相手が低級ならば、対他配慮は損をするだけです。
相手が高級なとき、対他配慮は最善の戦略です。
ただ食べて、コマーシャルを見て、それ以上人生に何も求めないなら、対他配慮は無用です。

司会.基本で申し訳ないんですが、死別反応や失恋とうつ病の違いをMADで説明できますか?
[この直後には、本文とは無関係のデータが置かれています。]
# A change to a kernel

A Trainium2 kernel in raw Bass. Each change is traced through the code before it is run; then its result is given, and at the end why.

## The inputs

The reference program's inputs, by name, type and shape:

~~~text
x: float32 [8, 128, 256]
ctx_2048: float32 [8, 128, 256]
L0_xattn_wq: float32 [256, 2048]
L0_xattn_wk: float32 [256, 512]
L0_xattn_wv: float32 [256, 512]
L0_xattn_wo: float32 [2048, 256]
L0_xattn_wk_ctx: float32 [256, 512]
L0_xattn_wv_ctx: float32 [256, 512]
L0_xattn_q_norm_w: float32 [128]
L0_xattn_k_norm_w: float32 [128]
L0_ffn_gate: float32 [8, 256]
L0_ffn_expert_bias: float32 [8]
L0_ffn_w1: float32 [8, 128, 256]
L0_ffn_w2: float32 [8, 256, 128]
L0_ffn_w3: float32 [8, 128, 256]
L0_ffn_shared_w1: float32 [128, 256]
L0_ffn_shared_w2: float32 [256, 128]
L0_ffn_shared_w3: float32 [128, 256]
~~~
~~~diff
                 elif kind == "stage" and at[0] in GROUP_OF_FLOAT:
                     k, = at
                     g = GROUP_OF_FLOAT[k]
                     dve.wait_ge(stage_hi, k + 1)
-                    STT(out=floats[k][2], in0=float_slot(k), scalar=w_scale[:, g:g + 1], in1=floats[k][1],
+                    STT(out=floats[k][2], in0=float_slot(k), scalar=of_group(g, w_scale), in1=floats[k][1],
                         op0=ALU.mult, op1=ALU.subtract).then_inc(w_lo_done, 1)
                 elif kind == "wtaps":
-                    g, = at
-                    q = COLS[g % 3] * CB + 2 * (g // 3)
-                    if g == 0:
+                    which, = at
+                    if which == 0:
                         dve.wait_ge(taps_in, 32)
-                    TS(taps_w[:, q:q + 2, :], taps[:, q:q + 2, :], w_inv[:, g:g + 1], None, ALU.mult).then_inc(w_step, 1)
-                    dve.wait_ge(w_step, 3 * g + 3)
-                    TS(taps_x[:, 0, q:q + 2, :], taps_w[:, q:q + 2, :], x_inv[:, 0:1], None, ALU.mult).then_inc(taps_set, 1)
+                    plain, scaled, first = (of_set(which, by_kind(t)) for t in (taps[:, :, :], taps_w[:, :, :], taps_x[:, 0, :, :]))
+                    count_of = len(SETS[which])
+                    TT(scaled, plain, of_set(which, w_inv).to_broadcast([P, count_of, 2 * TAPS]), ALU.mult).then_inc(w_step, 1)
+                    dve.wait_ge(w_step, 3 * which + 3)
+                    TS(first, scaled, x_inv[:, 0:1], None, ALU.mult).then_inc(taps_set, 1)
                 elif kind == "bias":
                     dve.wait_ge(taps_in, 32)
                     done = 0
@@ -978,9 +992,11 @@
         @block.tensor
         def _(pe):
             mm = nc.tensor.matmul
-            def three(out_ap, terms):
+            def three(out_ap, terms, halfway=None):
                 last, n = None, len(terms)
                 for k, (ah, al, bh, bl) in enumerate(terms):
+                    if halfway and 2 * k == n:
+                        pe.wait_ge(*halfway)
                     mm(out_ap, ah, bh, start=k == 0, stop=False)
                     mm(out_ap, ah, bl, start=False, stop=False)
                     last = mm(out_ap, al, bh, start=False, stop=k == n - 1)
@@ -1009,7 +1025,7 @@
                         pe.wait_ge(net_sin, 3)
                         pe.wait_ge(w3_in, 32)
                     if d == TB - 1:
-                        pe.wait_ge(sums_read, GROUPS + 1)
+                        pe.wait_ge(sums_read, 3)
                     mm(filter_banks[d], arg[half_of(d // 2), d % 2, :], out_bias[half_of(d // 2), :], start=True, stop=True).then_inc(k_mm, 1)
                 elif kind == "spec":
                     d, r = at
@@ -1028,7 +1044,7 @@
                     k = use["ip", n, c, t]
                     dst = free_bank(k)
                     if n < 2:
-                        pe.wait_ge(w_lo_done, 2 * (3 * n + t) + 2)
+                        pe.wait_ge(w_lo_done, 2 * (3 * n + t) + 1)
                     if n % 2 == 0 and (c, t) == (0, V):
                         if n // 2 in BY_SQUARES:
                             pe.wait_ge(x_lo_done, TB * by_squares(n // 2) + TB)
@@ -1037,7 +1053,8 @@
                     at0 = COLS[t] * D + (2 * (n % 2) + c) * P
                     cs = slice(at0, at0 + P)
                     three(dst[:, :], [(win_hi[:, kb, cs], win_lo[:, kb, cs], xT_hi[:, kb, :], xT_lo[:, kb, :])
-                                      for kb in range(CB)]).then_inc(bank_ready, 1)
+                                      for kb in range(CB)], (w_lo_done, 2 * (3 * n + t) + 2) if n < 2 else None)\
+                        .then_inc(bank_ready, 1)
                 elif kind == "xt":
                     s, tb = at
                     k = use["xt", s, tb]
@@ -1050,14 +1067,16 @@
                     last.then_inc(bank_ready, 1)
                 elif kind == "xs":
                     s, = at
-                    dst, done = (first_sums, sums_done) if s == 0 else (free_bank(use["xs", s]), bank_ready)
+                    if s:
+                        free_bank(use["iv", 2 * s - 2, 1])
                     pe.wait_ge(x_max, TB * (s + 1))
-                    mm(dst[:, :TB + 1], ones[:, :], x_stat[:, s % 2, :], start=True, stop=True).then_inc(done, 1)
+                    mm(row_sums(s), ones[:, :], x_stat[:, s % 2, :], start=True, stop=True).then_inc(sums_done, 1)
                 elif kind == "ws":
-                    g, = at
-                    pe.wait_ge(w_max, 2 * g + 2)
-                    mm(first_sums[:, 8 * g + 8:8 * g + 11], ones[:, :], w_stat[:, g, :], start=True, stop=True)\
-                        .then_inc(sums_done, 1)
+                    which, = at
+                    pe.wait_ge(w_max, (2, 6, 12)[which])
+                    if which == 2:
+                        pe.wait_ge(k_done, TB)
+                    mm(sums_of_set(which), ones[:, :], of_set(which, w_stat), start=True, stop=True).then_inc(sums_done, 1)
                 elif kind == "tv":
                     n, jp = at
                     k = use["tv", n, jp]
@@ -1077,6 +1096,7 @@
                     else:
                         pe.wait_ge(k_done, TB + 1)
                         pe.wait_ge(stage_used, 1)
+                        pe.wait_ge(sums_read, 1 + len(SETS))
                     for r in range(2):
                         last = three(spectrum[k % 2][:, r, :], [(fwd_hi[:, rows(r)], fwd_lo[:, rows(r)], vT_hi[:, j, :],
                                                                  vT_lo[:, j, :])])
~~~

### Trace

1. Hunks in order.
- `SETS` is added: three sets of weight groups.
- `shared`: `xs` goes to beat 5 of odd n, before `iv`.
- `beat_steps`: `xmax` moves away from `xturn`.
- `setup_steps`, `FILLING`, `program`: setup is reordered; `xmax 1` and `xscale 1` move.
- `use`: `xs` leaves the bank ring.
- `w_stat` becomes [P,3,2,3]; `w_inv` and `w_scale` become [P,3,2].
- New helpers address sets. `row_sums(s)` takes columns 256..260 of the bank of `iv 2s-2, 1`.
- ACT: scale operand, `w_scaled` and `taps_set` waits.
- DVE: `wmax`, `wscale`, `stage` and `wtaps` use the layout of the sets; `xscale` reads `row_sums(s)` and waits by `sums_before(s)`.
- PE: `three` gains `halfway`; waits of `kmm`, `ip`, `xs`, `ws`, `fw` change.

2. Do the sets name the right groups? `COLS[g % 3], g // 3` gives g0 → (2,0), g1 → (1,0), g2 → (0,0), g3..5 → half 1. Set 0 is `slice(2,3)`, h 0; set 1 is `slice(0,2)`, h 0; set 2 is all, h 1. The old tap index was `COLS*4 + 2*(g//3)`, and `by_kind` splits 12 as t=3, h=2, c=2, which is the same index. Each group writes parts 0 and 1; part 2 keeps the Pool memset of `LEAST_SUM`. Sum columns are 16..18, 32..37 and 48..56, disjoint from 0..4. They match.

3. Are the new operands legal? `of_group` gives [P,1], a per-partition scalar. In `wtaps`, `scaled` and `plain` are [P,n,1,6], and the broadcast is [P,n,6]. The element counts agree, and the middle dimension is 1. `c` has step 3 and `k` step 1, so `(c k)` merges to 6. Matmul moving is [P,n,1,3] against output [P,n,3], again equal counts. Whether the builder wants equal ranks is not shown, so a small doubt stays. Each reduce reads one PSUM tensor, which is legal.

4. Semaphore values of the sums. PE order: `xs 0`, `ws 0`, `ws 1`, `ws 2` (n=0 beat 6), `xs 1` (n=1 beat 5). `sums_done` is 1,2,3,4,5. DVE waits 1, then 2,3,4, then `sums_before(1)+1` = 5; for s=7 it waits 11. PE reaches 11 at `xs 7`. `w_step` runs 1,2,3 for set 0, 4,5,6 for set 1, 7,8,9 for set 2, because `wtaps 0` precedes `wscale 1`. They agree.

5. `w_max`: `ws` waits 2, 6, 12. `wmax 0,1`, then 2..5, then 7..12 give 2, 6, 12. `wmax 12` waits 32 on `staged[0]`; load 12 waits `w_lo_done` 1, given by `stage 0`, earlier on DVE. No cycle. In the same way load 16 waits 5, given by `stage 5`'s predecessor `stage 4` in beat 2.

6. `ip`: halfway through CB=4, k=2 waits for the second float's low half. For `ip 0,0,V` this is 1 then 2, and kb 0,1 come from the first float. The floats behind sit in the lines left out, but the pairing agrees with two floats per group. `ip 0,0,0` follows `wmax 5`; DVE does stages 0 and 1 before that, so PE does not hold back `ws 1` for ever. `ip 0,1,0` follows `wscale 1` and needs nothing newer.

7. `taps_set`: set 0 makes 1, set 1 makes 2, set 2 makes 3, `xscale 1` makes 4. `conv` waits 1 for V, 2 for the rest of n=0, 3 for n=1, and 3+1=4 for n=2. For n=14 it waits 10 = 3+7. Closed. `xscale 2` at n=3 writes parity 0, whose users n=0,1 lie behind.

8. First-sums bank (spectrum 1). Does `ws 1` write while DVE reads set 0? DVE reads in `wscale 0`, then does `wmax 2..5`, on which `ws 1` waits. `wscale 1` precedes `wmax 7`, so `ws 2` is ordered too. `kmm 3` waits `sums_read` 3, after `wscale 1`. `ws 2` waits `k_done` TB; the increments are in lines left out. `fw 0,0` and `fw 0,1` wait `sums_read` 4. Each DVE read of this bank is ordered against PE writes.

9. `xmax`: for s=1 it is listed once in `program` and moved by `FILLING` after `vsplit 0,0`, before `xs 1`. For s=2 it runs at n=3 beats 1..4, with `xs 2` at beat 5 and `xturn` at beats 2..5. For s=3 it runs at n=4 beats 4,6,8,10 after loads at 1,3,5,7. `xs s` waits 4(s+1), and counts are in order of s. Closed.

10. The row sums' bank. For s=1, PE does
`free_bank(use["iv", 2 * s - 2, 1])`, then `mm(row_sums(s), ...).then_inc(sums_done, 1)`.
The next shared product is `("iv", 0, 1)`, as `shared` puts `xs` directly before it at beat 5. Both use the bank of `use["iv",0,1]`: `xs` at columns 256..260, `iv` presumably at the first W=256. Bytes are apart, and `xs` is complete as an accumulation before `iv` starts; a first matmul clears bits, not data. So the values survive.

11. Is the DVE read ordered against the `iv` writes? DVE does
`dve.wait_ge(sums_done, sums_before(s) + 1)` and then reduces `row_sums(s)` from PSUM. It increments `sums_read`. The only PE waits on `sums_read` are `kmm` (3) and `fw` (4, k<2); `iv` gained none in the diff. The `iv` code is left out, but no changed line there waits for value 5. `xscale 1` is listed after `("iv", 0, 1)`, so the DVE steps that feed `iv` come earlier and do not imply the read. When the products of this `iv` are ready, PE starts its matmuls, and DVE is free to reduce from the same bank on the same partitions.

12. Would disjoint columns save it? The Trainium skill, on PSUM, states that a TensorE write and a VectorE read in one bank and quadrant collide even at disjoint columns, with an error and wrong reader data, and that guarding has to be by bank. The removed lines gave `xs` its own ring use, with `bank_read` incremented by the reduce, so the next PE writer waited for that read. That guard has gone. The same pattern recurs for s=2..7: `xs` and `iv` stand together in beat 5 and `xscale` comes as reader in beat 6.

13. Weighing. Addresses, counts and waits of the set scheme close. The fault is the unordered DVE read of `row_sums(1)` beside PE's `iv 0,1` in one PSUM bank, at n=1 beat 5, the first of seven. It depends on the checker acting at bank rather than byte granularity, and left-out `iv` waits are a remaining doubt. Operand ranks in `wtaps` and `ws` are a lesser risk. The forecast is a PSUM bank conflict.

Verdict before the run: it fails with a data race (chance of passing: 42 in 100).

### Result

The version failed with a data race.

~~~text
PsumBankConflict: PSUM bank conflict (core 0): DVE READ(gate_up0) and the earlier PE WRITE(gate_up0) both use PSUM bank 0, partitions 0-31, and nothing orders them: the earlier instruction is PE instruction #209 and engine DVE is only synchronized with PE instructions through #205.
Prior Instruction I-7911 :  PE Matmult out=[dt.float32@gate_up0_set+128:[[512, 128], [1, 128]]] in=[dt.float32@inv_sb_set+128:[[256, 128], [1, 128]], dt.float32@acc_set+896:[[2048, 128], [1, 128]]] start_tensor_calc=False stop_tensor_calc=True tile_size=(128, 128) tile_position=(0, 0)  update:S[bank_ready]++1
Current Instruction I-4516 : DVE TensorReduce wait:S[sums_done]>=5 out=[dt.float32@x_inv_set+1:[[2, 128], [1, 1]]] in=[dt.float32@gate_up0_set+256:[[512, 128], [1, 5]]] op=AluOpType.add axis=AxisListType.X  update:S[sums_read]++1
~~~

PEY.そうですね、死別のときにMAが活動して疲労するわけではないですからね。
急速に起こりますから、一種の解離反応に近いかもしれませんね、うつというよりは。
MA部分が活動停止する点では似ています。
疲労して活動停止するのではなくて、急激なショックで仮死状態になるわけです。
それはうつ病の一部に似るでしょう。

司会.明らかにうつ病が増えていることに関してはいかがでしょうか。

PEY.昔なら、たくさん労働するといっても、筋肉労働ですから、限界がありました。
頑張りすぎれば、うつ病よりも先に、肉離れとか、アキレス腱を切るとか、
あるいは筋肉疲労の蓄積とか、一般に、休めのサインになります。

しかし現在は、脳から書類やコンピュータへのアウトプットですから、
運動器官の疲労がストッパーになっていません。
せいぜい目が疲れるとか肩が張るとか、そんな程度です。

だから神経ばかりがどんどん疲れてしまいます。
それでうつ病が増えるのだと思います。

司会.自殺はこのモデルで説明できますか?

PEY.自殺についてはよく分かりません。
動物モデルが難しいようです。
多分、自殺をするという意思は、未来の予測や意志に関係していて、
そのように未来を構想できるのは、人間の脳だけではないかと思います。

そして、未来をよく考えて、死んだ方がいいと結論するというのは、
やはり判断というか、脳の中の天秤がずれているのだと思います。
その点で精神病ですね、ひとつには現実検討が正確ではないかもしれない。

自己破産したとしても、その後生きていくモデルはたくさんあるわけで、
そのあたりをもっと共有できればいいですね。

「申し訳ない」気持ちばかりが先にたつのだと思います。
時代との相関があり、地域の特色もある現象ですから、
MAD理論のような、単純な生物学的なものではなくて、
もっと高次な、人間学的な現象だろうと思います。